Yeah, nothing beats the real thing. As early as now, I can already feel the effects: I feel less drowsy, readier to do things.

Yep, dads always know best. =)

Have a great Sunday!

Thursday, January 28, 2010

My dad

is really something else.

We were texting just this afternoon and I was telling him about my unusually busy (not that it's ever been not busy, just that it's been especially busy) and colorful week at work and he told me that he had just dismissed the foreman of the team of builders working on the new house because said foreman was reporting to work inebriated (which is, come to think of it, ground for termination). My dad is now acting as foreman. I have no idea what it is that a foreman does. But, there.

In my mind, I was, like, sheesh, Daddy, is there anything you can't do?

See, my dad is sort of a jack-of-all-trades, an all-around kind of guy, cosmopolitan, if you will, doing a little bit of this and that and everything else.

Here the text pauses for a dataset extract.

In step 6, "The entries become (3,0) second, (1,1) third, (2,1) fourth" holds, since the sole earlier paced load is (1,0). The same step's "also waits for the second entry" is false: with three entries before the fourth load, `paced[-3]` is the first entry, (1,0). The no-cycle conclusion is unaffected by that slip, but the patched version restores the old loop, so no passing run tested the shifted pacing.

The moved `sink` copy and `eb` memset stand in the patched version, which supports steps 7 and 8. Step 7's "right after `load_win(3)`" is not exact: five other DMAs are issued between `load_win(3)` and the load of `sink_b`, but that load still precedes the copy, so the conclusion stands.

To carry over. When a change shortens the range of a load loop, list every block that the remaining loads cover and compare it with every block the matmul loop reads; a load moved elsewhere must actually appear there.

I remember being a first or second-grader and seeing the plan my dad had drawn of the house he was having built (which was ours). Awed, I asked him, "Daddy, did you draw this? You're goooood!" Even as a child, I was already a doting fan.

A few years back, when Friendster was still the "in" thing, I remember writing in my profile: "My dad is the one man whom I measure all other men against."

The loot: Erstwhile stage actor, Fisheries grad, one-time teacher, competent banker, talented singer/musician (he sings and plays the keyboards in his rock band and the church choir and he plays the guitar, too), architect/engineer, contractor, real estate broker, interior designer, Ping-pong champ, dancer, Art aficionado, guidance counselor, loving husband to my mom, wonderful, wonderful father to his three proud, adoring kids, and my steadfast saving grace.

Whew.

I told him, "Daddy, you are one tough act to follow."

And he is. He really is.

Monday, October 12, 2009

The 7 Von Trapp Children...


...all grown up.


I got this from an e-mail my dad sent me. There was a warm, fuzzy feeling in my heart when I saw these pictures. I must've seen "The Sound of Music" a hundred times.

Well, okay, maybe less.

Sunday, December 21, 2008

Happy Birthday, Daddy!

"One father is more than a hundred schoolmasters."
- George Herbert

Happy birthday to the man who's never, in my entire life, ever let me down.

I wish you good health and happiness always!